THE COLORS OF THE TONING PROCESS Before examining the logbook in detail, it is useful to understand the practice of the toning process at the turn of the last century. Initially, it could be described as an almost artisanal practice, with prints varying dramatically, depending on the weekly mixture of chemicals
and the grading processes selected by the individual technicians. According to Joshua Yumibe, it was Henry V. Hopwood in his book Living Pictures (1899) who made a reference to some of the earliest experiments of moving picture toning, but the actual first toned moving picture still remains impossible to identify. At Pathé, a dedicated department focused on quality control and innovation and industrialization in the field of toning was not founded until the opening of Joinville in 1905, though the company was toning prints in a more artisanal fashion before this. The toning process is distinguished from tinting in that it involves the coloration of the dark shadows of images, that is to say, the unexposed parts. Toning was used in silent cinema to color the black-and-white positive print. The process can be found much earlier in nineteenth-century still photography, such as in photographs created by John Herschel in 1840 using the “cyanotype” process, where a Prussian blue replaced the dark shadows of the photograph.

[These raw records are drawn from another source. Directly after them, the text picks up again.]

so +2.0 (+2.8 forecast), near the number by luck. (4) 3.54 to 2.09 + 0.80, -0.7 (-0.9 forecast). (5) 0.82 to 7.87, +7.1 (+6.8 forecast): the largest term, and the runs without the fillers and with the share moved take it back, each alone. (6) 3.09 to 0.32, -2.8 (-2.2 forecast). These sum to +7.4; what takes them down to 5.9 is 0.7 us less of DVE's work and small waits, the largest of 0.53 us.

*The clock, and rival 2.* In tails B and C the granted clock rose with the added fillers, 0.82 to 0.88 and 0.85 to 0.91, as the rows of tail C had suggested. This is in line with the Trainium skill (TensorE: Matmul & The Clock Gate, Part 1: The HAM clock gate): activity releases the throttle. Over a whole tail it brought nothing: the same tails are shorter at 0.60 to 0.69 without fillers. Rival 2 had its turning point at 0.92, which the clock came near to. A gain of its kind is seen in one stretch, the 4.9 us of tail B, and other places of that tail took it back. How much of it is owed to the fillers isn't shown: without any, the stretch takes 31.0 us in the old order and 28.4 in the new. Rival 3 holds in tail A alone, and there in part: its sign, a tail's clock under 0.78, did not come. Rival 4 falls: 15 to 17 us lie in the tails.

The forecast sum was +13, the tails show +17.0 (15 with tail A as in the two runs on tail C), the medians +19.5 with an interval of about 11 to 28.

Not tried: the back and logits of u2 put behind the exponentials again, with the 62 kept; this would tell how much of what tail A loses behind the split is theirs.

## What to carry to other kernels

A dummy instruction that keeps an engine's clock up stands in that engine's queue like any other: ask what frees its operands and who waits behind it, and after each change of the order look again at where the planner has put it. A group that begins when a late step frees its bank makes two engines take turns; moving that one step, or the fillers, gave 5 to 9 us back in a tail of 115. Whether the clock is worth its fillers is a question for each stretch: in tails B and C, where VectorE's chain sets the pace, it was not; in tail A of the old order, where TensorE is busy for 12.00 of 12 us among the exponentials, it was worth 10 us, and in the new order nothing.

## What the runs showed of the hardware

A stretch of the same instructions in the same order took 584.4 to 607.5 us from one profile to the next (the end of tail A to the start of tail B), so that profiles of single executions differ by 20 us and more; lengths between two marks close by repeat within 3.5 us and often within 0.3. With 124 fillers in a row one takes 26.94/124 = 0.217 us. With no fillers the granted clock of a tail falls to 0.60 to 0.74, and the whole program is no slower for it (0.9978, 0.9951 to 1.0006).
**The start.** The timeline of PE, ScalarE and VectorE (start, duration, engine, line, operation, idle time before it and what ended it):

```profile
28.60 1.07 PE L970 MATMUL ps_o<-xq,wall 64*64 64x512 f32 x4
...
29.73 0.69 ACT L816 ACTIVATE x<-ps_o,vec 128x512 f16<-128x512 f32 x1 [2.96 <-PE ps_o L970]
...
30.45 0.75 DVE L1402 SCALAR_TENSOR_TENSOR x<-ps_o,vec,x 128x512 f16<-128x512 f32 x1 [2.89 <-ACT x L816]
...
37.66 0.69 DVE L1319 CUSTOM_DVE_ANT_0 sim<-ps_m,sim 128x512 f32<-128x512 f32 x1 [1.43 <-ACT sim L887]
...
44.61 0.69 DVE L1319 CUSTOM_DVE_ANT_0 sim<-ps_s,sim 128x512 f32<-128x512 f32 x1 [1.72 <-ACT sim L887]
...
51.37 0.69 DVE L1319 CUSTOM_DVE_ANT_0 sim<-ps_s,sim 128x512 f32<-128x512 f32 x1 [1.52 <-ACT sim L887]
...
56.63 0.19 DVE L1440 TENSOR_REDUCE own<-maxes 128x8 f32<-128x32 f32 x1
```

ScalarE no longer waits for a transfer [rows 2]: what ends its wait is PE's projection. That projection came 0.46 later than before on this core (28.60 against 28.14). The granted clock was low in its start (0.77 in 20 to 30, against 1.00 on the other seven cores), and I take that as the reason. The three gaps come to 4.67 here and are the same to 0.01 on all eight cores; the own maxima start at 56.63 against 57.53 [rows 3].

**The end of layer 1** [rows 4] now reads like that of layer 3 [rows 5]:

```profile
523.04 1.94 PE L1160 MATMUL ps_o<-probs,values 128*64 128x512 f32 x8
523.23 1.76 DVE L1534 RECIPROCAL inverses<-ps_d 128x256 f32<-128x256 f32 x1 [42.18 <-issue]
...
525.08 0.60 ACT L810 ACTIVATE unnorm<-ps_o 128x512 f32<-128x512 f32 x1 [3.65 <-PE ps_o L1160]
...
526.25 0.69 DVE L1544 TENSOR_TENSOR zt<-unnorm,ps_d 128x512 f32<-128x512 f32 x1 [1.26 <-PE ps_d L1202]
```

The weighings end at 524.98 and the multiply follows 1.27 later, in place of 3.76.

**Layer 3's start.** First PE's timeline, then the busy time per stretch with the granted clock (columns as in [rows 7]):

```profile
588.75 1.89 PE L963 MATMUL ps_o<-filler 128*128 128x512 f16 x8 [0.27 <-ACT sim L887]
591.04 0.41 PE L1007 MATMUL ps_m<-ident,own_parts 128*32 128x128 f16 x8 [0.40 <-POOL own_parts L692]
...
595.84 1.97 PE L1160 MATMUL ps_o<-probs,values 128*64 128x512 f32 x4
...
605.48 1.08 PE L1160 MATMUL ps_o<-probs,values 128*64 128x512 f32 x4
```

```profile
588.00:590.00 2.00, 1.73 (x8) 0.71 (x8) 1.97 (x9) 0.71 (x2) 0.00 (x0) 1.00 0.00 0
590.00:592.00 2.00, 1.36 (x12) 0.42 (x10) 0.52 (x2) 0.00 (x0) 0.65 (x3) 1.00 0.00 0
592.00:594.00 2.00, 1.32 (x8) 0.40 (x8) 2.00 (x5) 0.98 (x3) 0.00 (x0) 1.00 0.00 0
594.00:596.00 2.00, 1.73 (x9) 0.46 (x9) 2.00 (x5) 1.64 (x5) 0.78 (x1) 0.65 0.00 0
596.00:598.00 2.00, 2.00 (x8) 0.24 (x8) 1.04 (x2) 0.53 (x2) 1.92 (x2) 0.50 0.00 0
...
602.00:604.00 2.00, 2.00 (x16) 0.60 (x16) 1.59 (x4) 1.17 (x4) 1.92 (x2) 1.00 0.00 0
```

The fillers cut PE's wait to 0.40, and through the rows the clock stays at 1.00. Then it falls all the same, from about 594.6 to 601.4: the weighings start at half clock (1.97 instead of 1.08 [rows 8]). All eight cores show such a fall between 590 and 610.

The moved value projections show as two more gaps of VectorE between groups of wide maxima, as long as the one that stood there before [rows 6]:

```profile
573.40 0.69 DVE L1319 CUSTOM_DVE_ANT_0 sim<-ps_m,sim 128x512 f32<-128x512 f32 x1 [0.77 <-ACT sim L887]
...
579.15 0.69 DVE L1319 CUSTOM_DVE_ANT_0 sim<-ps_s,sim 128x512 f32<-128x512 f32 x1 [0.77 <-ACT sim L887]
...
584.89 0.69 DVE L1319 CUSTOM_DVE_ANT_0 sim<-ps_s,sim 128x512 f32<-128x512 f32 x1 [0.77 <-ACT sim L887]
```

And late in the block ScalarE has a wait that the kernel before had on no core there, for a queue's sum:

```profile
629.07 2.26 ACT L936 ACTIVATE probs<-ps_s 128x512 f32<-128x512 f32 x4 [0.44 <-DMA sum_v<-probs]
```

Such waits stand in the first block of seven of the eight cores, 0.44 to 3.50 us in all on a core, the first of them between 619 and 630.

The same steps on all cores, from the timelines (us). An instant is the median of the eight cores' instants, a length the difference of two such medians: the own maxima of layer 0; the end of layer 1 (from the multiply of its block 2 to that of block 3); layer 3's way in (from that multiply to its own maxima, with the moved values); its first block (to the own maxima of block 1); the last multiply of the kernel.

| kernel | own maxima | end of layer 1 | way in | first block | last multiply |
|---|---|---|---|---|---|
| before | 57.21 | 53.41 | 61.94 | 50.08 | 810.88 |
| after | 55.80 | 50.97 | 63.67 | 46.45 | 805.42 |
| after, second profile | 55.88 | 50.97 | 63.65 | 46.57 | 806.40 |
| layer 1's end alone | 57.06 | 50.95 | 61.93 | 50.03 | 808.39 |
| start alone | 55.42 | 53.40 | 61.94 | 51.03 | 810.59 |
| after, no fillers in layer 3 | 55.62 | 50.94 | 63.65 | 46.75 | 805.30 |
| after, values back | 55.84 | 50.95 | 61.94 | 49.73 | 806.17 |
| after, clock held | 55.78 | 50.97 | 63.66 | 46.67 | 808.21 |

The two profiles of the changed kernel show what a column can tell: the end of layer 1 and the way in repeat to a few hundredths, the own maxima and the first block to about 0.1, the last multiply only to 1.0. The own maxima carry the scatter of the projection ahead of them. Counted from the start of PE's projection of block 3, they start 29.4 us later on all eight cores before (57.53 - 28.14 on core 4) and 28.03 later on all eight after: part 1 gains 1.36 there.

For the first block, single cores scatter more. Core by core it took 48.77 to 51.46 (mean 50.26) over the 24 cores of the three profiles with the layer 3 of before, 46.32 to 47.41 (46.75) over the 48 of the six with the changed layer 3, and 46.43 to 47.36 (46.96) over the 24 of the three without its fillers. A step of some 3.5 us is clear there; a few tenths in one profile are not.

The silver salts are first bleached and converted into silver ferrocyanide. A second bath is necessary to replace the salts with different types of metals. Typically, copper ferrocyanide is used for the sepia tone. Iron ferrocyanide can usually create a blue tone, or Prussian blue. Uranium was used for the red tone, which J. C. Burnett experimented with for the first time in 1859.7 Vanadium could re-create a yellow-green tone: the color was discovered by Rodolfo Namias in 1901, even though this element had already been tested before by the Lumière Brothers for its reactivity to light.8 All these chemical components were dangerous for the workers of the Pathé laboratory because of the high level of toxicity found in the compounds, though the writers of the logbook never refer to these hazards.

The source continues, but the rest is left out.